American Civil War Medal of Honor recipient (1839–1905)

Thomas William Hoffman (July 21, 1839 – April 18, 1905) was an American soldier who fought with the Union Army as a member of the 208th Pennsylvania Infantry during the American Civil War. He was recognized with his nation's highest military honor, the U.S. Medal of Honor, for his display of "extraordinary heroism" when preventing the retreat of a regiment during the Third Battle of Petersburg, Virginia on April 2, 1865. That award was conferred on July 19, 1895.

==Formative years==
Born in Berrysburg, Pennsylvania on July 21, 1839, Thomas William Hoffman was a son of Amos Hoffman (1809–1897) and Amanda (Harper) Hoffman (1815–1897). He was reared and educated in Dauphin County with siblings: Jacob Franklin (1841–1916), Edwin (born circa 1845), Henrietta C. (1849–1932), and Adeline H. (1853–1943). His younger brother, Oscar A. (1857–1857), was just two weeks old when he died on May 2, 1857.

In 1850, Thomas Hoffman resided with his parents and siblings, John, Edwin, and Henrietta, on the family's farm in Lykins Township.

==Civil War==

Battle of Antietam, September 17, 1862, by Thure de Thulstrup.

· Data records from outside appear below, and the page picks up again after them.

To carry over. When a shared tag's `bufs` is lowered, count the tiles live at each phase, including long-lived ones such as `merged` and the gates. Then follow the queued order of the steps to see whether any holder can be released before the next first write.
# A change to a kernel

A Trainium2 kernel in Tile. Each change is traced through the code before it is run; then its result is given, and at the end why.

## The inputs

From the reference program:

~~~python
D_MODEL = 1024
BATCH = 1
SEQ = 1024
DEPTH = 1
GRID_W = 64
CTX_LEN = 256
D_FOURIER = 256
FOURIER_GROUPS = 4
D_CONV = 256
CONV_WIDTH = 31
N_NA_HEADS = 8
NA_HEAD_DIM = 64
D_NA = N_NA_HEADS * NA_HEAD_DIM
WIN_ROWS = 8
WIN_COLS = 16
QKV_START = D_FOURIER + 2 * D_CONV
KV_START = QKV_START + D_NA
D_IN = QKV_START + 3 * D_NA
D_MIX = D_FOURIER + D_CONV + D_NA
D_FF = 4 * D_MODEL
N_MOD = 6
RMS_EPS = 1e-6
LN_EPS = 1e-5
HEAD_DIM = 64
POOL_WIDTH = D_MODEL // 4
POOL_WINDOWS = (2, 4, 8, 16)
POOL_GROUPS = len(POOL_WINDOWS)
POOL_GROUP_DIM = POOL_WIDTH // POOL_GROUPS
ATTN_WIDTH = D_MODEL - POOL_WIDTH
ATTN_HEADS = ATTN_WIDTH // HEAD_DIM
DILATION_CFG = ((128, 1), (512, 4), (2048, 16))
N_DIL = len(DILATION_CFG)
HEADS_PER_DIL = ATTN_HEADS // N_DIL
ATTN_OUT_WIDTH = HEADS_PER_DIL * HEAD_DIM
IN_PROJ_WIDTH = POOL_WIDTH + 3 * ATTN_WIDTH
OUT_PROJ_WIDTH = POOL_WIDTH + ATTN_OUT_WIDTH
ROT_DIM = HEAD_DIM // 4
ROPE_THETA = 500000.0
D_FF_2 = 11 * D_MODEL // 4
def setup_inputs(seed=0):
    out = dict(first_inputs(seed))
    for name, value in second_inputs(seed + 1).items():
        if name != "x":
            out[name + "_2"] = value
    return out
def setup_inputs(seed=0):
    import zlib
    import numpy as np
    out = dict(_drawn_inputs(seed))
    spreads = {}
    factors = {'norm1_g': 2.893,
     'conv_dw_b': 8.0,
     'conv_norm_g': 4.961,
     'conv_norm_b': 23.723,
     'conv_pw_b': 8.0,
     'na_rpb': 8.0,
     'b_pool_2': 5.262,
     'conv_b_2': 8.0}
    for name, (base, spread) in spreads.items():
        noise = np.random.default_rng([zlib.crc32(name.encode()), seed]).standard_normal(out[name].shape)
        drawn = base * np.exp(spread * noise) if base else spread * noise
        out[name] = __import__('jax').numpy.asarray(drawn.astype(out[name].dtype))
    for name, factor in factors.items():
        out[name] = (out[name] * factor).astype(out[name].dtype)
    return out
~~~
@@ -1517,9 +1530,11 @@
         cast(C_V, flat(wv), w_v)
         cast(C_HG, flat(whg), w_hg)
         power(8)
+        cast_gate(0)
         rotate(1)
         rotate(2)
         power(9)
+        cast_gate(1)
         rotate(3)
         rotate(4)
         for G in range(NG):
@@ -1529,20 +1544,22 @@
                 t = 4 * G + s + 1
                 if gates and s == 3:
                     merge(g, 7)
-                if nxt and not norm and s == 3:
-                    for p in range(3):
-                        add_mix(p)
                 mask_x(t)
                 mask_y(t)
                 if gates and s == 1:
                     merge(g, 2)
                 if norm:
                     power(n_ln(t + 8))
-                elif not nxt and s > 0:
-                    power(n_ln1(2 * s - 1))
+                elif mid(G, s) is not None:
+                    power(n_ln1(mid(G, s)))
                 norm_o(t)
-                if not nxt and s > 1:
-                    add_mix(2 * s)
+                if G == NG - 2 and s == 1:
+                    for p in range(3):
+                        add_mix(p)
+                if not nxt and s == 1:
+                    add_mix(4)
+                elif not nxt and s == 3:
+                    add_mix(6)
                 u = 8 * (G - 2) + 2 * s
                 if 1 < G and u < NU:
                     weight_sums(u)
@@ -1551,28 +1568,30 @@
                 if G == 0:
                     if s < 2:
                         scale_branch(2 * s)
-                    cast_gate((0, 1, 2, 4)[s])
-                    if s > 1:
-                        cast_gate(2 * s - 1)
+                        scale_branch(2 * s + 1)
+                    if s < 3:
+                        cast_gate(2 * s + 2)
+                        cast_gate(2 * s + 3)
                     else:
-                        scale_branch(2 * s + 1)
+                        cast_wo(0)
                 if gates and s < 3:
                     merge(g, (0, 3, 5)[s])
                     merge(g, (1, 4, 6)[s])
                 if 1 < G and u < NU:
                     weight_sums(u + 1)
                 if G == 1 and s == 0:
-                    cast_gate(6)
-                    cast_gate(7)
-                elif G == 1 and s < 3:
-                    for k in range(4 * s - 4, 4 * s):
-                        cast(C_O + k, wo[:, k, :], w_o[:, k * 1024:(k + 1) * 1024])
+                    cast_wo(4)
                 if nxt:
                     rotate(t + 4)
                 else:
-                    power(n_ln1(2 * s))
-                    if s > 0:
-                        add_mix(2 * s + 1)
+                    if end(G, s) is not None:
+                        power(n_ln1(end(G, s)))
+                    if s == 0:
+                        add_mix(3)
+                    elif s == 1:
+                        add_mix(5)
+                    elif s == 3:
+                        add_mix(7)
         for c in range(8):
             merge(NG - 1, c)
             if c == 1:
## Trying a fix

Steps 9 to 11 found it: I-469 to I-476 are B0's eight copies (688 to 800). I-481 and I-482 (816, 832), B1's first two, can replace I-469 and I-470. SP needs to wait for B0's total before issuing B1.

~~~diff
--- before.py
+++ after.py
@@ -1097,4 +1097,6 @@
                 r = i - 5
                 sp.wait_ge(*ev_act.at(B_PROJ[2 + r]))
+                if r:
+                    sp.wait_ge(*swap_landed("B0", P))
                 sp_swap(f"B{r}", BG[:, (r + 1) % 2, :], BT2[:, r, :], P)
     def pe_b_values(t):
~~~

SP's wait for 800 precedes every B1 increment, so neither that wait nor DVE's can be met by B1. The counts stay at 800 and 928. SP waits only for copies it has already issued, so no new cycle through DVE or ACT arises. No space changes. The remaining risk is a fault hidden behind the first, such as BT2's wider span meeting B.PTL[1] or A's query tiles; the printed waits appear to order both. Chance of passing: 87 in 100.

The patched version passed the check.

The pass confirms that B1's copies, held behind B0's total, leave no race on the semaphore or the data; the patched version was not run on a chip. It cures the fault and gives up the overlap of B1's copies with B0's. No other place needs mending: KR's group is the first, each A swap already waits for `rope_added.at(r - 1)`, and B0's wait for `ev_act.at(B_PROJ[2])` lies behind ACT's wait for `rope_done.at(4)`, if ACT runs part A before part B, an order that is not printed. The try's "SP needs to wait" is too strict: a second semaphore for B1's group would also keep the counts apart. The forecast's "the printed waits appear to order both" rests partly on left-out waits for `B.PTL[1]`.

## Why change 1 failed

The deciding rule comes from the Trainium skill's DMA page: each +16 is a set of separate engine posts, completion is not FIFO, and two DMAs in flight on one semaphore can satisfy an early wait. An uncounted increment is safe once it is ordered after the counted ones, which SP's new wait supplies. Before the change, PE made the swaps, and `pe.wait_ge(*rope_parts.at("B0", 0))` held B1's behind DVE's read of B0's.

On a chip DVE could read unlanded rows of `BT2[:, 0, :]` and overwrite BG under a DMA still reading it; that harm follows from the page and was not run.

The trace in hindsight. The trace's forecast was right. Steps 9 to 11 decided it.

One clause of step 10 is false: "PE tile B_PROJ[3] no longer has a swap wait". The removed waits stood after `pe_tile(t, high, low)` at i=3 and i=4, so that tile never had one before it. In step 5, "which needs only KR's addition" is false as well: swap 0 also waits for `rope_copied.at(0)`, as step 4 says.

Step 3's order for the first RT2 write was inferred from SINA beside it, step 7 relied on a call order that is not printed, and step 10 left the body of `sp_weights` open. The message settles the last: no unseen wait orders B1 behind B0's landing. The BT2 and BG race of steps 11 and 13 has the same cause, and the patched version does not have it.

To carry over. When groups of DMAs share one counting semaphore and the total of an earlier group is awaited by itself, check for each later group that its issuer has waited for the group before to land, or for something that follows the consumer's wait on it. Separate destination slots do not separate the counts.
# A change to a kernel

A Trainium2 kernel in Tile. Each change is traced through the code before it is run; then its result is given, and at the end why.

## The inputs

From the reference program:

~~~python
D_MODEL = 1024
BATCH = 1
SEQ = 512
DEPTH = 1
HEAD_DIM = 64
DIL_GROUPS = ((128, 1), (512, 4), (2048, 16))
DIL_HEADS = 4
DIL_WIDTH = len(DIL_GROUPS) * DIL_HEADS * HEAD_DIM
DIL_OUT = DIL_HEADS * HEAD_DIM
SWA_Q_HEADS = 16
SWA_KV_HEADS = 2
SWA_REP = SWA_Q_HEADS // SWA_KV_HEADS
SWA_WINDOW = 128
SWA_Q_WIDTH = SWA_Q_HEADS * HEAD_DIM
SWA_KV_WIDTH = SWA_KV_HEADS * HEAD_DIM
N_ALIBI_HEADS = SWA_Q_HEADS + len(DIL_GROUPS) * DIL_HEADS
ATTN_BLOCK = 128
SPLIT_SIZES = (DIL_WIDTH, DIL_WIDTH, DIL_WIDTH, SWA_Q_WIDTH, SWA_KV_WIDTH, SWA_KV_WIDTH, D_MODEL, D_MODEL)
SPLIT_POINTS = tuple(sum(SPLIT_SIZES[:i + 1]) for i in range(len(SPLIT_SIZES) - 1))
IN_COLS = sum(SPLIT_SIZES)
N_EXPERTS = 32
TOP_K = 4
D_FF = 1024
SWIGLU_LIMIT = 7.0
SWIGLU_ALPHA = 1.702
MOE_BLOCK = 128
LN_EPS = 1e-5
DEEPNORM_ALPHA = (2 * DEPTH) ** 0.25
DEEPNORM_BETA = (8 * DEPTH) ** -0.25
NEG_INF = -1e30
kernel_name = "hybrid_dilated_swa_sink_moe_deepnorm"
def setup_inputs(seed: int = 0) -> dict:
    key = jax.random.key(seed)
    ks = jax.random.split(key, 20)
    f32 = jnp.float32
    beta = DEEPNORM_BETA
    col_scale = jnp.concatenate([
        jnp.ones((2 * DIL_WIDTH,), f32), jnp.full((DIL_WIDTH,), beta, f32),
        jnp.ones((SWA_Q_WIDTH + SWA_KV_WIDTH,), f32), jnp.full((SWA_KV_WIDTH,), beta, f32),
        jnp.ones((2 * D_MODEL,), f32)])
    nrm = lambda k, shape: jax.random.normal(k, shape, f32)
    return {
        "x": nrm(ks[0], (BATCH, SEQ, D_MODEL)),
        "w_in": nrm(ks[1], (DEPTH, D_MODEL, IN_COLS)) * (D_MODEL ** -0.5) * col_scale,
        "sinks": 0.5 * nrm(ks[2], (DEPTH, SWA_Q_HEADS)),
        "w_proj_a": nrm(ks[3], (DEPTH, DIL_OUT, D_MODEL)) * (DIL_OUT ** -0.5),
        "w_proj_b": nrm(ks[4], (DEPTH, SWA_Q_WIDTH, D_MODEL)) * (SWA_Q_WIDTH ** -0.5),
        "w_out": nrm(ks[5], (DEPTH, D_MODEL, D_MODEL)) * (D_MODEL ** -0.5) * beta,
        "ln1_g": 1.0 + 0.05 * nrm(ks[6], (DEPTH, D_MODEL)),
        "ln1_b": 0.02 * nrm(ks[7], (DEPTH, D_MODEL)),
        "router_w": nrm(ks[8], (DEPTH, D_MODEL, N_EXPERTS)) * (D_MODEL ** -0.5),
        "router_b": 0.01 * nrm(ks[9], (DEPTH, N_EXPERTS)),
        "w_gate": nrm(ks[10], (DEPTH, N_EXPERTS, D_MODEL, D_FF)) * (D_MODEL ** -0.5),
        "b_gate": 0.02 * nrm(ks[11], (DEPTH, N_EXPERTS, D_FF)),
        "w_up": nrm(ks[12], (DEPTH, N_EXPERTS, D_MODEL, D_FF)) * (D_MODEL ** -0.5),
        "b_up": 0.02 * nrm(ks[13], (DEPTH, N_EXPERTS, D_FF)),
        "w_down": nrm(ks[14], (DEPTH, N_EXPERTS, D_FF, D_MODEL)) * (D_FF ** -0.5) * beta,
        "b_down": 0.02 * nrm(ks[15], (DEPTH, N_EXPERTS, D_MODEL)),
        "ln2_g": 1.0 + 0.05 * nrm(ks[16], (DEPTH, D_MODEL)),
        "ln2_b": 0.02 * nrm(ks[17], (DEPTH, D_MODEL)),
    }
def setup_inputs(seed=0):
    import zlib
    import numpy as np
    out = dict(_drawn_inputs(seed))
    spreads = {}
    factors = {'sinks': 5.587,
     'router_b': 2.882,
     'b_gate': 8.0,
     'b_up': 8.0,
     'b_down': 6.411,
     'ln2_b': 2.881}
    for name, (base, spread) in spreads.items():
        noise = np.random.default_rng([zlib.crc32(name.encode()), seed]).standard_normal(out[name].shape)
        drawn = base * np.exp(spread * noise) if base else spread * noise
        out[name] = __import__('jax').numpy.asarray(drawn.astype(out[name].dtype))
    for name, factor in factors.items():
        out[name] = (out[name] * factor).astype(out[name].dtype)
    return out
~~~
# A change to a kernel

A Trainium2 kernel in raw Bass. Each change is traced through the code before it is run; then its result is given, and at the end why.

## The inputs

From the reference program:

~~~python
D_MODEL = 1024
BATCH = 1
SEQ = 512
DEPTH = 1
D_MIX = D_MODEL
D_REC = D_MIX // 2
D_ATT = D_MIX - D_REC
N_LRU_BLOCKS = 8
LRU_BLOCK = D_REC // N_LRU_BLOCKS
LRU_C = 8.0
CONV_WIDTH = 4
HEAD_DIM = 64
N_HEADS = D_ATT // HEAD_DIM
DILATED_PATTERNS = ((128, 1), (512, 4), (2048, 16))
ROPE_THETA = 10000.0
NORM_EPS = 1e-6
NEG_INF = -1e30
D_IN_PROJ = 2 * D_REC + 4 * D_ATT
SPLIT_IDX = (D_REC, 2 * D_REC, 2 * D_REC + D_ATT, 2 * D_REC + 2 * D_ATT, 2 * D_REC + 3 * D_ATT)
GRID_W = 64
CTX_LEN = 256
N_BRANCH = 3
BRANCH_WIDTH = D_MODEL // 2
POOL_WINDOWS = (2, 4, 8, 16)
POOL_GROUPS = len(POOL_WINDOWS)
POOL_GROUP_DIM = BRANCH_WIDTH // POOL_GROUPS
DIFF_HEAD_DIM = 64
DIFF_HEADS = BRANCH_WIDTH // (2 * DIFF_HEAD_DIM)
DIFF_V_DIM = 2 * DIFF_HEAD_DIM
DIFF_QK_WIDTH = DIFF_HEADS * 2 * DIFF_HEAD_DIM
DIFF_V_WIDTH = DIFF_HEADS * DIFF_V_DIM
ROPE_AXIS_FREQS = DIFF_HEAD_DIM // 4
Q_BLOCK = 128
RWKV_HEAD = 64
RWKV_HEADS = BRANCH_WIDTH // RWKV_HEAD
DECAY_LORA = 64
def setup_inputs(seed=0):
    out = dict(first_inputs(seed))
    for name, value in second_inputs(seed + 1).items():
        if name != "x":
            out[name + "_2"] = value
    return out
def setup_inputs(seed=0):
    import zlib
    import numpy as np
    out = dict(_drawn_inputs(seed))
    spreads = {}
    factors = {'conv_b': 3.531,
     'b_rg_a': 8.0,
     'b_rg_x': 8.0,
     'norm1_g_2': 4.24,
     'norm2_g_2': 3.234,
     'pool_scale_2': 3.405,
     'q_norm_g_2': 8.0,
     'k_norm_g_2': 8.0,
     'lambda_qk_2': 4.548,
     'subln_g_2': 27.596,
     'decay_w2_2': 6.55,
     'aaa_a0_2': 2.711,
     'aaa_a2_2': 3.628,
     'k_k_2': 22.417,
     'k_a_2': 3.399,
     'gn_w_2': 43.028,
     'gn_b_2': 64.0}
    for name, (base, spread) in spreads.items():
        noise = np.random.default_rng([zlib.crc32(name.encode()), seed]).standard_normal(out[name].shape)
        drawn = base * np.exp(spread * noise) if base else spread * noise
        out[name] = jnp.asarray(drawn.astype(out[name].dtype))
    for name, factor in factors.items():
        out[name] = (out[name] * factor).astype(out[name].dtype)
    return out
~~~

 At the age of 25, Hoffman enlisted for Civil War military service. After enrolling at Philadelphia on August 10, 1861, he then officially mustered in that same day as a private with Company E of the 72nd Pennsylvania Infantry (also known as the "Fire Zouaves"). Transported with his regiment to Virginia, he saw action in the Battle of Ball's Bluff (October 21, 1861), participated in the advances by the Union troops of Major-General Nathaniel P. Banks on Winchester and Yorktown, and fought in the Seven Days Battles of Seven Pines (also known as Fair Oaks, May 31 to June 1, 1862), Savage's Station (June 29, 1862), and Malvern Hill (July 1, 1862) before engaging in the battles of Antietam (September 17, 1862), Fredericksburg (December 12–15, 1862), and Chancellorsville (April 30 to May 6, 1863). On October 1, 1863, he was transferred to the 143rd Company of the 2nd Battalion, U.S. Veteran Reserve Corps (also known as the invalid corps), and was subsequently honorably mustered out.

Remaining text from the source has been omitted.